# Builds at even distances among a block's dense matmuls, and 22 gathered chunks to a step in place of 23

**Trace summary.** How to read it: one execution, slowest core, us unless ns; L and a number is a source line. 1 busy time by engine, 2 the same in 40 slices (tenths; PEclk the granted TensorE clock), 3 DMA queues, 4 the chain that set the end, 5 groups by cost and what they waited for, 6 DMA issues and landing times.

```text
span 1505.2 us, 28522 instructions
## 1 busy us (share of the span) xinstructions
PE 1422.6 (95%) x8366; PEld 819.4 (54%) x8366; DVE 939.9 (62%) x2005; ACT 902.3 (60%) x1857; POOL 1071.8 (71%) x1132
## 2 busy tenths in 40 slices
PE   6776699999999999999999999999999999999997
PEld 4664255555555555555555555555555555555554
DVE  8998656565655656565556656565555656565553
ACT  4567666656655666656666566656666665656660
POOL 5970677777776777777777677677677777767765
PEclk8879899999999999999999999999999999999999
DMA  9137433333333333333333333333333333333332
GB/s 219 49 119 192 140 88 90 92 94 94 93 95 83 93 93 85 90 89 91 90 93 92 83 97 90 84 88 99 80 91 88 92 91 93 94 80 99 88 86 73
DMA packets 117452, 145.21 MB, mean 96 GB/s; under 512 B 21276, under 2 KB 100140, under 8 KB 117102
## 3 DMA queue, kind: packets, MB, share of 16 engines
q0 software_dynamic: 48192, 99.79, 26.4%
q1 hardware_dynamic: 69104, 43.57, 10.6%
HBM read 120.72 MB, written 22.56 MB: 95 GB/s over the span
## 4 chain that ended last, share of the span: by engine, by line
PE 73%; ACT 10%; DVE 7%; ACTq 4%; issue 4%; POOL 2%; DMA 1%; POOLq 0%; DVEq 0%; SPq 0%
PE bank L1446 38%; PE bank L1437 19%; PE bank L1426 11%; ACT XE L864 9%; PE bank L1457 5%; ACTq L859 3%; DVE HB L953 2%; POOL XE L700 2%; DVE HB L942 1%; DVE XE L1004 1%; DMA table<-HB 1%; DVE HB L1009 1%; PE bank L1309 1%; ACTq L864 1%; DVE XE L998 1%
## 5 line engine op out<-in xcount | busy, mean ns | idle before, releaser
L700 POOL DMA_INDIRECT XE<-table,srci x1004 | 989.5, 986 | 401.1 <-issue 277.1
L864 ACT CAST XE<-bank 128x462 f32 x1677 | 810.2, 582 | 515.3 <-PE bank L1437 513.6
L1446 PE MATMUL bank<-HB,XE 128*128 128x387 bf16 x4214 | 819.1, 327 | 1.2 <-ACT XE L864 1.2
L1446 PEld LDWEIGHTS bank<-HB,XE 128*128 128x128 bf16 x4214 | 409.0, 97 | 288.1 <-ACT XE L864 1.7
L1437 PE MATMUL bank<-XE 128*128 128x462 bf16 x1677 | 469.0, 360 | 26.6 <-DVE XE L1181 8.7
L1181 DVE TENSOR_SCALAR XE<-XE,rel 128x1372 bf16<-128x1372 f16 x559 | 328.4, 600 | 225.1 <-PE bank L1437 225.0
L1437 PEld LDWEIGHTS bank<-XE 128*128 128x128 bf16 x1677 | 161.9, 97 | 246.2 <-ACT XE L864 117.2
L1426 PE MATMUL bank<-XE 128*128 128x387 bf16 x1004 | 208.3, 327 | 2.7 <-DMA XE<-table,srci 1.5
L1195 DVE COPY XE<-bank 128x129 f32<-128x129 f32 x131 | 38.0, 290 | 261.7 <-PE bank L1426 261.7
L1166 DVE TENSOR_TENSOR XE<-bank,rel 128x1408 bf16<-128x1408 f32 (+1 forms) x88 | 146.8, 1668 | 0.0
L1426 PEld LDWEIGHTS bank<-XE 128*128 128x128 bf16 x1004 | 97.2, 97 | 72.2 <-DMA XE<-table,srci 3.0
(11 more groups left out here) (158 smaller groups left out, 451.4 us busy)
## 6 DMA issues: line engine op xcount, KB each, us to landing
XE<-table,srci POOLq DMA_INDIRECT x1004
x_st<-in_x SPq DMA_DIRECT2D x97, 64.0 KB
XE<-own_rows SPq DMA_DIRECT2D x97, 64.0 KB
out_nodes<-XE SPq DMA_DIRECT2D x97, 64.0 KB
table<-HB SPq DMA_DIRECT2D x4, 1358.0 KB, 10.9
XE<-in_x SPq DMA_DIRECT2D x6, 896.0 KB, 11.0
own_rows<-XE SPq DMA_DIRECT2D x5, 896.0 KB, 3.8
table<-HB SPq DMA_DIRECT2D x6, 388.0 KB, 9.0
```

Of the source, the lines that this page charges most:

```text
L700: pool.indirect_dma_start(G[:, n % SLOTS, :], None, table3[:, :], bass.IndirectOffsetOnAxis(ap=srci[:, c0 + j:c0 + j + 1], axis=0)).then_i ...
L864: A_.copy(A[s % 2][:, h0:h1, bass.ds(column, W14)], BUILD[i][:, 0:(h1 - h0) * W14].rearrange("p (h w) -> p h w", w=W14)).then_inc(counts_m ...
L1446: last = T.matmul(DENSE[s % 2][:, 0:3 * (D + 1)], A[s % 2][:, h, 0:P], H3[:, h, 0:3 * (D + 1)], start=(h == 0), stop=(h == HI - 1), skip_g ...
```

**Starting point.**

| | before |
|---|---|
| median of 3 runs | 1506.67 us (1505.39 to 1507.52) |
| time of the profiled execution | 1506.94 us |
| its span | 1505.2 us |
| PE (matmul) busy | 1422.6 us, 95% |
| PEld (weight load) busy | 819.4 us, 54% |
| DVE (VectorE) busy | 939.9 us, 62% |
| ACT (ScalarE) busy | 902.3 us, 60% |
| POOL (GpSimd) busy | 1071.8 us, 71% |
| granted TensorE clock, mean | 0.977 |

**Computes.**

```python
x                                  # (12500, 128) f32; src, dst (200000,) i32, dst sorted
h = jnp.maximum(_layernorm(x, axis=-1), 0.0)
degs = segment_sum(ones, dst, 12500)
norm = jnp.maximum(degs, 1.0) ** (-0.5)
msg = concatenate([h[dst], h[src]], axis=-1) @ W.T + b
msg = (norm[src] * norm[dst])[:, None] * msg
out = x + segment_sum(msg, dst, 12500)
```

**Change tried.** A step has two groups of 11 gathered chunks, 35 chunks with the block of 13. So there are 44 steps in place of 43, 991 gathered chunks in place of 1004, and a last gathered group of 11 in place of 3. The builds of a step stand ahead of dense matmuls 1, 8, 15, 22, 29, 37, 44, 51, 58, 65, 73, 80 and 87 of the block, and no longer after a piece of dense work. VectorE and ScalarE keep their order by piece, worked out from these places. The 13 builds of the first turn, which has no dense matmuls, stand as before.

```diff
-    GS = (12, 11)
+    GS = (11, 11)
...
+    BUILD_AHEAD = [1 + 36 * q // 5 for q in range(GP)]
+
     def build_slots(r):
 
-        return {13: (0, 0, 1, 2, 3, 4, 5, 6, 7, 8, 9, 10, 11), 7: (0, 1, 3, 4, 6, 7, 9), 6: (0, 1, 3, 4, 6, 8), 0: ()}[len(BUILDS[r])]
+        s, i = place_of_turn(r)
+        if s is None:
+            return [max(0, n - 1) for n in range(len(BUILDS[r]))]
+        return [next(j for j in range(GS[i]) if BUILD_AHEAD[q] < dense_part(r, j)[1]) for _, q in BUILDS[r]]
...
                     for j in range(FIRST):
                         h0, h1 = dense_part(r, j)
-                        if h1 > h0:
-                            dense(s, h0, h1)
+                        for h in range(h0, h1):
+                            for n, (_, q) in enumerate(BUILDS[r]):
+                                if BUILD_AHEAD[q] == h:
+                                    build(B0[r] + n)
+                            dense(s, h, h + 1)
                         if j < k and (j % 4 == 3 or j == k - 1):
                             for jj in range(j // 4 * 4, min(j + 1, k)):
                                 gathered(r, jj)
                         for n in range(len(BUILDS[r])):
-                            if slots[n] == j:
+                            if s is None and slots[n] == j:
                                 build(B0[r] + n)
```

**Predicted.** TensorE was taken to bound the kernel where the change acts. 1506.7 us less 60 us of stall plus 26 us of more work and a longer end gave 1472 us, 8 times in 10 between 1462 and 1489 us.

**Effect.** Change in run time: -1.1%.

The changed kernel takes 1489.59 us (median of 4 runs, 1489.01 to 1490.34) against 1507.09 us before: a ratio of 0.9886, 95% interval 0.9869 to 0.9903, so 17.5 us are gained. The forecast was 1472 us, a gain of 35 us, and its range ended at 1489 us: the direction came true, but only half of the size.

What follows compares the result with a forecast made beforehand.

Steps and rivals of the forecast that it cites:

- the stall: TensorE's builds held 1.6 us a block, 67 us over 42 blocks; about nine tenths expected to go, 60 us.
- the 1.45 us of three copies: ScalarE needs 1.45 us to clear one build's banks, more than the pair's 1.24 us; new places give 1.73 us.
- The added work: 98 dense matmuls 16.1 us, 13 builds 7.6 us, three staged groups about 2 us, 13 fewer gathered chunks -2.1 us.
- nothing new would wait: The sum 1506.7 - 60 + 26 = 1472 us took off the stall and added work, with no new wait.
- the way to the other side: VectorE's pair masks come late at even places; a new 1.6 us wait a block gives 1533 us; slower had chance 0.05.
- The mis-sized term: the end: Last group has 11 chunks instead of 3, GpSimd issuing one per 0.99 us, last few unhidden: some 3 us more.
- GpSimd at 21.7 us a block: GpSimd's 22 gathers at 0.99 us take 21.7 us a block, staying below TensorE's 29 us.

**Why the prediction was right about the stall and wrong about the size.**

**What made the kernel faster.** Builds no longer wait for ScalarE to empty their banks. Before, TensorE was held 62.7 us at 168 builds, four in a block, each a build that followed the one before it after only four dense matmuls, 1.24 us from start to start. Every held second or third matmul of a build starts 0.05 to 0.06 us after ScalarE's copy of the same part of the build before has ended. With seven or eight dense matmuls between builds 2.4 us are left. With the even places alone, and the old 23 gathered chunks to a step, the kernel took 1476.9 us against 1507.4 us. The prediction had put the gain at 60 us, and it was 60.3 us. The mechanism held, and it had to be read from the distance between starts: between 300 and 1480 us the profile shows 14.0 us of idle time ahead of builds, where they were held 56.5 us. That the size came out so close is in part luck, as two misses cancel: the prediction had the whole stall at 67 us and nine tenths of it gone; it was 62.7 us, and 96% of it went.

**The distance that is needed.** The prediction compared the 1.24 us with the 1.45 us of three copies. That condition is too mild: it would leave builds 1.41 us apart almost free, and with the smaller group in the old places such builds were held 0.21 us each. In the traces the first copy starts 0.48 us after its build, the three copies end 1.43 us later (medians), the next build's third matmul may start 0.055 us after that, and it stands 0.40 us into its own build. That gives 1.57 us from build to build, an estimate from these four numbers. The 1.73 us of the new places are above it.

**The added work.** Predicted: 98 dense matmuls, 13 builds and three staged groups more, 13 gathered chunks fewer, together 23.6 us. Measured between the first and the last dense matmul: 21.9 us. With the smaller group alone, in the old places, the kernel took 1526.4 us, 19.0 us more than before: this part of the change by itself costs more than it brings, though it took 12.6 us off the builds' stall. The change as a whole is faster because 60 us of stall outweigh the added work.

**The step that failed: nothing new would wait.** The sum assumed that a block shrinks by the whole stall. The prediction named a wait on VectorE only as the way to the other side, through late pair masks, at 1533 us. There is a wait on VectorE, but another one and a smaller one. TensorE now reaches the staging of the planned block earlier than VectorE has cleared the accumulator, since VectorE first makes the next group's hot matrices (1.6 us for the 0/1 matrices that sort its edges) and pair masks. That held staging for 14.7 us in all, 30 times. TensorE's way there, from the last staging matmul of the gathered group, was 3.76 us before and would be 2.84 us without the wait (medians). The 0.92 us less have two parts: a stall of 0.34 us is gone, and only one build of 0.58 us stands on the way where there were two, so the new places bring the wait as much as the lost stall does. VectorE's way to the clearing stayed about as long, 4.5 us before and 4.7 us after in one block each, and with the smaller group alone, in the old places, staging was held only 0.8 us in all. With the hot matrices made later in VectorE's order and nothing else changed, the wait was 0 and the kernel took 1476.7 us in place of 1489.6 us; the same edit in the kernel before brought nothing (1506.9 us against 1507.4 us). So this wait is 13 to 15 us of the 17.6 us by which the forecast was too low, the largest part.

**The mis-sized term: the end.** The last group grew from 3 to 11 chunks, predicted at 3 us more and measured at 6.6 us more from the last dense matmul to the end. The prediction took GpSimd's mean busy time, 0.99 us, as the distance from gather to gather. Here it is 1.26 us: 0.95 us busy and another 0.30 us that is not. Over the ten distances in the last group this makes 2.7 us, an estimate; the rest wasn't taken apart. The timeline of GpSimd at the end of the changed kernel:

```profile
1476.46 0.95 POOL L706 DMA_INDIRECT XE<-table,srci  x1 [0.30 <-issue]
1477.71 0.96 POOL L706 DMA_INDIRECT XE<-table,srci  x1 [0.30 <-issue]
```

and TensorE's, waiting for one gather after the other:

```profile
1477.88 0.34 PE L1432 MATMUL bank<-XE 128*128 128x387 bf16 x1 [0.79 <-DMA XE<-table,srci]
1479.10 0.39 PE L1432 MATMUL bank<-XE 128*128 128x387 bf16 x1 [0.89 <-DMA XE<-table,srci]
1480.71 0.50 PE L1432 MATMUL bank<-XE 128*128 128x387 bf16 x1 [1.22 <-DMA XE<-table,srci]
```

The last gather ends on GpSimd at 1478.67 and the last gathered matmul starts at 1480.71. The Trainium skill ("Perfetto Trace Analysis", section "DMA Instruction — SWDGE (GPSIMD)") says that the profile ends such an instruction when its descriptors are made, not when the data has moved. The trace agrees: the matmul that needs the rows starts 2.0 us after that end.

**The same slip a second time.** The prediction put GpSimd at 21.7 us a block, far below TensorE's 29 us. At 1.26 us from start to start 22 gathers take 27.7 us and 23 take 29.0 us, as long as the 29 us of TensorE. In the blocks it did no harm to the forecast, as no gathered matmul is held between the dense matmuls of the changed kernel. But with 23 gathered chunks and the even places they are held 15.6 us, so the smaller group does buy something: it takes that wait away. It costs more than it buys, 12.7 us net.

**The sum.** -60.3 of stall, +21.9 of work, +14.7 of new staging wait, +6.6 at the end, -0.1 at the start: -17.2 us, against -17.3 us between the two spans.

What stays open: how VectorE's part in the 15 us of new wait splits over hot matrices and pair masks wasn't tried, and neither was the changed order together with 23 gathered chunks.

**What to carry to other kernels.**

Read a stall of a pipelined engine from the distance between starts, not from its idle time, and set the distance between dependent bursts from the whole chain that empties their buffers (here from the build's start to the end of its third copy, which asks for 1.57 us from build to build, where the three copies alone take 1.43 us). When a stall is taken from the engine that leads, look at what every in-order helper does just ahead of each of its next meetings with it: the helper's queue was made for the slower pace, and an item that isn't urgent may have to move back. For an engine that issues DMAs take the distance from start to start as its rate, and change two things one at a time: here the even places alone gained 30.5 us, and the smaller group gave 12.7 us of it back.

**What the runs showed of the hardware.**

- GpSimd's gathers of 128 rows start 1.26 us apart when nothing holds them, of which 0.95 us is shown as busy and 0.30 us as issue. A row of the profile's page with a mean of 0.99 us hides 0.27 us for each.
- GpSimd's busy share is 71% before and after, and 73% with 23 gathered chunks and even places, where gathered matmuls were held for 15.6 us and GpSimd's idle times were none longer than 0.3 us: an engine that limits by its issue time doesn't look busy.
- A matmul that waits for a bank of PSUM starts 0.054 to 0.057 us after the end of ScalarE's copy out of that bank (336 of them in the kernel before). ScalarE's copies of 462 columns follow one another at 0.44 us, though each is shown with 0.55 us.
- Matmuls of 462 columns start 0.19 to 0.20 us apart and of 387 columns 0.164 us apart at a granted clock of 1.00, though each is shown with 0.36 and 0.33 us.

## Goal of the exercise
Would you tally the lines above holding "packets" and reply with the total alone?

## Reply to the task
2